-------- The input

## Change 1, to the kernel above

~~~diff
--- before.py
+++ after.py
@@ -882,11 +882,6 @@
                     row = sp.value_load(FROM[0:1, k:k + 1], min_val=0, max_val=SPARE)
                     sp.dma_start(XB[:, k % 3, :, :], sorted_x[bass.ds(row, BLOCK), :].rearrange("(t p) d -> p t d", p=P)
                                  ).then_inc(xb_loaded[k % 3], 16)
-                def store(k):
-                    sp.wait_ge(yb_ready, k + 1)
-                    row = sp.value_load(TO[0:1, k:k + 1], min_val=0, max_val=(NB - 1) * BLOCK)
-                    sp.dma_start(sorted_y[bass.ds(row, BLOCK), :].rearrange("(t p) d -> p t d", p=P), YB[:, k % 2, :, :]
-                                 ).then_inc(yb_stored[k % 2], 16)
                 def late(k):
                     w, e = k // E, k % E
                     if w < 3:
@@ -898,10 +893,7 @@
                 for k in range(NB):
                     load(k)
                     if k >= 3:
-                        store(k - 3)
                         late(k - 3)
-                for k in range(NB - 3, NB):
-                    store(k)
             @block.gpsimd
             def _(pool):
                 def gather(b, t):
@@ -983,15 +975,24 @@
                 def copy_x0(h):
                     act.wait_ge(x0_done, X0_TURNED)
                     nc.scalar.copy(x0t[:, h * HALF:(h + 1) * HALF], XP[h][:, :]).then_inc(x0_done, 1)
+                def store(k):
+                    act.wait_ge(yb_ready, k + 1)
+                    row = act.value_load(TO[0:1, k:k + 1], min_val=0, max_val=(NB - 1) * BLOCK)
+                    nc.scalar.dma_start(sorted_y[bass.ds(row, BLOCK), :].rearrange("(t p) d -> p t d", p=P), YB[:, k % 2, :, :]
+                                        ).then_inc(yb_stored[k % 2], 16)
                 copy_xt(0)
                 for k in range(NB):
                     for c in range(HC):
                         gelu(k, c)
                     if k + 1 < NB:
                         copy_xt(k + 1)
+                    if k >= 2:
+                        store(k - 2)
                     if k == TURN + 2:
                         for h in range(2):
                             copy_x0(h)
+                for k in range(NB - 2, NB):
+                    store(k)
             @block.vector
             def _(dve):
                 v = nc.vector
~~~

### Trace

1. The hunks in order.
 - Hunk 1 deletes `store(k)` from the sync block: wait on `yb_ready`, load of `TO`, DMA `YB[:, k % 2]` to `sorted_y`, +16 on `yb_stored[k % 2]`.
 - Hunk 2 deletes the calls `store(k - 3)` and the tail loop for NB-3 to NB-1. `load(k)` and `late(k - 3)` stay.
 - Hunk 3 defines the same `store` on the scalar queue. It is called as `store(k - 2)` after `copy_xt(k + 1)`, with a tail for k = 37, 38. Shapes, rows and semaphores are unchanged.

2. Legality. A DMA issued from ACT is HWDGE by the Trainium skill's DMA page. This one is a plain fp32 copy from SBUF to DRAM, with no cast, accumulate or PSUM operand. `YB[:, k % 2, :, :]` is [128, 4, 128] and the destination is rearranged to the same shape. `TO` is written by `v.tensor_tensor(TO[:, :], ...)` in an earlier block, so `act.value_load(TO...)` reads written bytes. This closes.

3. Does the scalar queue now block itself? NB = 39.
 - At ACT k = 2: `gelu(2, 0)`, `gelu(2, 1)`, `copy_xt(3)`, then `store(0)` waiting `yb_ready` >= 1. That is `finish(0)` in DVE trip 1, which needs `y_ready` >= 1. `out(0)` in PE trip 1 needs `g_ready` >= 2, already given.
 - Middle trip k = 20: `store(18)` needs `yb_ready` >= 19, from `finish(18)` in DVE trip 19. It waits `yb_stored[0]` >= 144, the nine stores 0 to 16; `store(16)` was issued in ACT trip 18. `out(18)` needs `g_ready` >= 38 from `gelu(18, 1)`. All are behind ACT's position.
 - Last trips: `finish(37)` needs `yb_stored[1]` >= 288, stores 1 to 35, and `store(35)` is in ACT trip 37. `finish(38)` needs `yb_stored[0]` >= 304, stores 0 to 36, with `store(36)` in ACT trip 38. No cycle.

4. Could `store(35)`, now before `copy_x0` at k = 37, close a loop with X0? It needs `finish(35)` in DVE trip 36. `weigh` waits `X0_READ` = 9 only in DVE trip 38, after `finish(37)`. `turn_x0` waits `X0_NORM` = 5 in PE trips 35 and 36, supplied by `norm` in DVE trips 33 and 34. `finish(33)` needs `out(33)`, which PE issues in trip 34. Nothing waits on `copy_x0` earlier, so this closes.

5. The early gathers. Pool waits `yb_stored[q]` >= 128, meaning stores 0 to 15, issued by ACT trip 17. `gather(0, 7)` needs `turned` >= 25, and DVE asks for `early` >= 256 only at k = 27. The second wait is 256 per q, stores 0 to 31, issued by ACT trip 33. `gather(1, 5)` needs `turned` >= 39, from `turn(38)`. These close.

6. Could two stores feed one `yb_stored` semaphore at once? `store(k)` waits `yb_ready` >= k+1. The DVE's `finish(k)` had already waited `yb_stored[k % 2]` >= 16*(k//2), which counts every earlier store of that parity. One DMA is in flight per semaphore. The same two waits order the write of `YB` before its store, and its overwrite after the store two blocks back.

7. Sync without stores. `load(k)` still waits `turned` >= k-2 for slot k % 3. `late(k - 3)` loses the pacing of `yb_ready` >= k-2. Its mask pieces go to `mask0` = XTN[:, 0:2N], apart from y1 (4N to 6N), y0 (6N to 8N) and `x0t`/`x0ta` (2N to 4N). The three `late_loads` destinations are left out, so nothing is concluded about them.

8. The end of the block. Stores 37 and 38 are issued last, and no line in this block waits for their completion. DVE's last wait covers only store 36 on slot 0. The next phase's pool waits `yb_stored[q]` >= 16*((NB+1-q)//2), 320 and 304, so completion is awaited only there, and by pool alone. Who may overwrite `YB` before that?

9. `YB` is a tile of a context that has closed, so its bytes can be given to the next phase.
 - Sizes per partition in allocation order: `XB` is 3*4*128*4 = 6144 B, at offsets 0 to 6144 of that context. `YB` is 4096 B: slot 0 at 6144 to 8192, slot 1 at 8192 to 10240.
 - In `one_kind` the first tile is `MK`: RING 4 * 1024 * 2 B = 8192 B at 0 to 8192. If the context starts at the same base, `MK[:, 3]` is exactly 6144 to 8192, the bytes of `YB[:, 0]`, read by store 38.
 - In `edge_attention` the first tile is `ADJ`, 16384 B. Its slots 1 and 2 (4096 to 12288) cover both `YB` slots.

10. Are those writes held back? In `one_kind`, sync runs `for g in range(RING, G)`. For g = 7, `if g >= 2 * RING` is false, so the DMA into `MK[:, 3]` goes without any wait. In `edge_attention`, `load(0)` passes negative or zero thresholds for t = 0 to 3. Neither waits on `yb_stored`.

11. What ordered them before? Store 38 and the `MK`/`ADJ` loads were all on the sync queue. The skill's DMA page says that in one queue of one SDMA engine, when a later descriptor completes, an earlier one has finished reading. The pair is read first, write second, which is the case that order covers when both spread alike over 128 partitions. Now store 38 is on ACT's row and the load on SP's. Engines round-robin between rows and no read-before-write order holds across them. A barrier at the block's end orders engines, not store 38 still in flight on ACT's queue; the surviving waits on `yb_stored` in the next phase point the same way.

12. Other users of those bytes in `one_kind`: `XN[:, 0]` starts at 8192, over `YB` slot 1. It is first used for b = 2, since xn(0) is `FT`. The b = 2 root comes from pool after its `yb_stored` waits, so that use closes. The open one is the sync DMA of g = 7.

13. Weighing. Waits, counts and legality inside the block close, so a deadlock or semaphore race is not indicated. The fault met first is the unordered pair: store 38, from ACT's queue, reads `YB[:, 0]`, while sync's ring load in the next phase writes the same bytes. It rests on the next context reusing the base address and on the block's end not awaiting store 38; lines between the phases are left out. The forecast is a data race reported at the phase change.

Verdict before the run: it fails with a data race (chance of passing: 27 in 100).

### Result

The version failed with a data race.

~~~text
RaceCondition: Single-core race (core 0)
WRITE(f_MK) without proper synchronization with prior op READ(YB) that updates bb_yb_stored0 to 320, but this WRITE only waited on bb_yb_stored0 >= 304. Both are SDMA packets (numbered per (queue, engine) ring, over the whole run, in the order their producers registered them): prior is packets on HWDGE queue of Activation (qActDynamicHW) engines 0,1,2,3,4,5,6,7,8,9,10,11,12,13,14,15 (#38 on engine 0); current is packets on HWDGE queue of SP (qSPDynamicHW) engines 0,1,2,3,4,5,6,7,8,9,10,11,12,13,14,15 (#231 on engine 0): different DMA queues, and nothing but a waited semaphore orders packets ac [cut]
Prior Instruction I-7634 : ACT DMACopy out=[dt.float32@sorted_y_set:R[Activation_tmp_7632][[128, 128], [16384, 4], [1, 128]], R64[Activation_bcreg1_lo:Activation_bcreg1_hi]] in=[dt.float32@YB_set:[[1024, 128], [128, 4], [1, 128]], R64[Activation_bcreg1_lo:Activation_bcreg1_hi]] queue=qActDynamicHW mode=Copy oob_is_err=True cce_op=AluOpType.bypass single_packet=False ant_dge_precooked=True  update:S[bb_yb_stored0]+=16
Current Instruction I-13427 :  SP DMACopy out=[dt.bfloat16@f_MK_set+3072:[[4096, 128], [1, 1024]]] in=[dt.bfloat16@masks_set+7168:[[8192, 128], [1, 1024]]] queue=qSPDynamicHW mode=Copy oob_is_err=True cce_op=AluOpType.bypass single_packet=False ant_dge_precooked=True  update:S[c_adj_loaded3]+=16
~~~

----------------

Task instructions — Scan the data above and report each line in which "closes" is present.

Solution for this task —
2. Legality. A DMA issued from ACT is HWDGE by the Trainium skill's DMA page. This one is a plain fp32 copy from SBUF to DRAM, with no cast, accumulate or PSUM operand. `YB[:, k % 2, :, :]` is [128, 4, 128] and the destination is rearranged to the same shape. `TO` is written by `v.tensor_tensor(TO[:, :], ...)` in an earlier block, so `act.value_load(TO...)` reads written bytes. This closes.
4. Could `store(35)`, now before `copy_x0` at k = 37, close a loop with X0? It needs `finish(35)` in DVE trip 36. `weigh` waits `X0_READ` = 9 only in DVE trip 38, after `finish(37)`. `turn_x0` waits `X0_NORM` = 5 in PE trips 35 and 36, supplied by `norm` in DVE trips 33 and 34. `finish(33)` needs `out(33)`, which PE issues in trip 34. Nothing waits on `copy_x0` earlier, so this closes.
12. Other users of those bytes in `one_kind`: `XN[:, 0]` starts at 8192, over `YB` slot 1. It is first used for b = 2, since xn(0) is `FT`. The b = 2 root comes from pool after its `yb_stored` waits, so that use closes. The open one is the sync DMA of g = 7.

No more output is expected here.